Alla fine di quella manifestazione, il mio carico di stress e il dispendio di energie mi avevano letteralmente prosciugato. Sono rientrato a casa pieno di brividi, con quasi 40 di febbre per alcuni giorni, ma ne era valsa la pena! Quest’anno ripeterò lo stesso appuntamento, ma mi sento più tranquillo, perché i percorsi ormai sono collaudati e anche la sicurezza sulle strade non mi preoccuperà più come lo scorso anno».
Sogni e speranze per il futuro?
«La speranza più grande è quella che il mio dolore alla spalla – che ormai mi accompagna da un anno – mi dia un po’ di tregua e che possa godermi totalmente la mia nuova handbike Carbide dalle prestazioni eccellenti. Peccato non averla avuta negli anni passati, quando ero più in forma e più giovane.

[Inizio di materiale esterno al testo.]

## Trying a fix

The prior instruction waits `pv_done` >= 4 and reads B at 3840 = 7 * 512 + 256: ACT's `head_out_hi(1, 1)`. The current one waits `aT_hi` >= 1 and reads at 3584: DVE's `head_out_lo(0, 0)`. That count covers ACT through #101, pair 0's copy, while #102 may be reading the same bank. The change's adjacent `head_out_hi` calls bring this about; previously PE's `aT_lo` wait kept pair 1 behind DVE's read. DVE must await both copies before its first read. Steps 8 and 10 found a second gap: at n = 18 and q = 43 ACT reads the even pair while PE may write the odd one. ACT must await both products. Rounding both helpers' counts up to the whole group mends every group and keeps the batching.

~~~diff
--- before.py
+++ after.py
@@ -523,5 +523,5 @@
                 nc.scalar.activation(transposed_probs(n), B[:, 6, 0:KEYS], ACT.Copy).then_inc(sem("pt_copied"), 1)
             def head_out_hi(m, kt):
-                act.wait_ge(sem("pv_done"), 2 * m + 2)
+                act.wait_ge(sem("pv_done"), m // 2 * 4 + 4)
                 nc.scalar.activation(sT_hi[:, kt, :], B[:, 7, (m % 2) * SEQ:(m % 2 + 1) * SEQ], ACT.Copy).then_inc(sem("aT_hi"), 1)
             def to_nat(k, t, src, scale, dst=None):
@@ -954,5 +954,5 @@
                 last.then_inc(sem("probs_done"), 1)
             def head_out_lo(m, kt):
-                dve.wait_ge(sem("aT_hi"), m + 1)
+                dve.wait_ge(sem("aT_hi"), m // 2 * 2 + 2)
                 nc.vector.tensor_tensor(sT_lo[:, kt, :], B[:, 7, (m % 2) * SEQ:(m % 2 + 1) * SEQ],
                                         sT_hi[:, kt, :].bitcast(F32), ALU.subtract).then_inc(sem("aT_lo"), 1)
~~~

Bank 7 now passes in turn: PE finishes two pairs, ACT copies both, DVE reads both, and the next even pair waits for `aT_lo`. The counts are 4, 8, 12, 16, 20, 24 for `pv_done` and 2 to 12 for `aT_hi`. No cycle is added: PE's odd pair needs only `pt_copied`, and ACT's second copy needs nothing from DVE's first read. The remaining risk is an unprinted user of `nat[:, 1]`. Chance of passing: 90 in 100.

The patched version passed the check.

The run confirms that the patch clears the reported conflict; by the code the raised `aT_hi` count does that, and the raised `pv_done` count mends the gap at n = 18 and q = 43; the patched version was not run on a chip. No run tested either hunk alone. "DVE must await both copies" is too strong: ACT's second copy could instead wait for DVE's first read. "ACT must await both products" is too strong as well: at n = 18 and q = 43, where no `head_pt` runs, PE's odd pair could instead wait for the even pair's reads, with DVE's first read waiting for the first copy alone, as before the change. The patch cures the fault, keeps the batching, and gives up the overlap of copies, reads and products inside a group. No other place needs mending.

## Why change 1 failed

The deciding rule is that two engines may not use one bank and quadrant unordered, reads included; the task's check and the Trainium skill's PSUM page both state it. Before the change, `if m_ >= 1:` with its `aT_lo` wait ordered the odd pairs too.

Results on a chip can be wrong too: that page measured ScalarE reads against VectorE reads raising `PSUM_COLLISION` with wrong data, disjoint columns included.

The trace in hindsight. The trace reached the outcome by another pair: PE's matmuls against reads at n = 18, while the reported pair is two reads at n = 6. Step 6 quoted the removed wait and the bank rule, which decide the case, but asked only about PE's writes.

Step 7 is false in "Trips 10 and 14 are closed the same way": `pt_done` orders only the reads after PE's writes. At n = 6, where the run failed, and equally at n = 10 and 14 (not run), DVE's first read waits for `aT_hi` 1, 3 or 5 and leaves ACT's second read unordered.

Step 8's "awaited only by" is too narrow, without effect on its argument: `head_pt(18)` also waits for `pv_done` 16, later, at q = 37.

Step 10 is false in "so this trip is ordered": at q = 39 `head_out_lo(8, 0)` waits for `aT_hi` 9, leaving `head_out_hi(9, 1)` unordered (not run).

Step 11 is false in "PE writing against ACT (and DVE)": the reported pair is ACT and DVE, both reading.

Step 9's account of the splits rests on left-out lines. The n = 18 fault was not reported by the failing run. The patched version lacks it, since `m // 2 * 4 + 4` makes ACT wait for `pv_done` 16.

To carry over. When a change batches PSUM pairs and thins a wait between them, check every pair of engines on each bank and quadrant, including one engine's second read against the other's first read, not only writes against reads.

I sogni? Ne ho sempre tantissimi che popolano la mente. Vorrei portare una gara di handbike in Africa, magari proprio una tappa dell’EHC nella città che mi ha adottato, Agadir. Sarebbe una bella opportunità di integrazione, socializzazione e riscatto per tante persone con disabilità dei Paesi in via di sviluppo».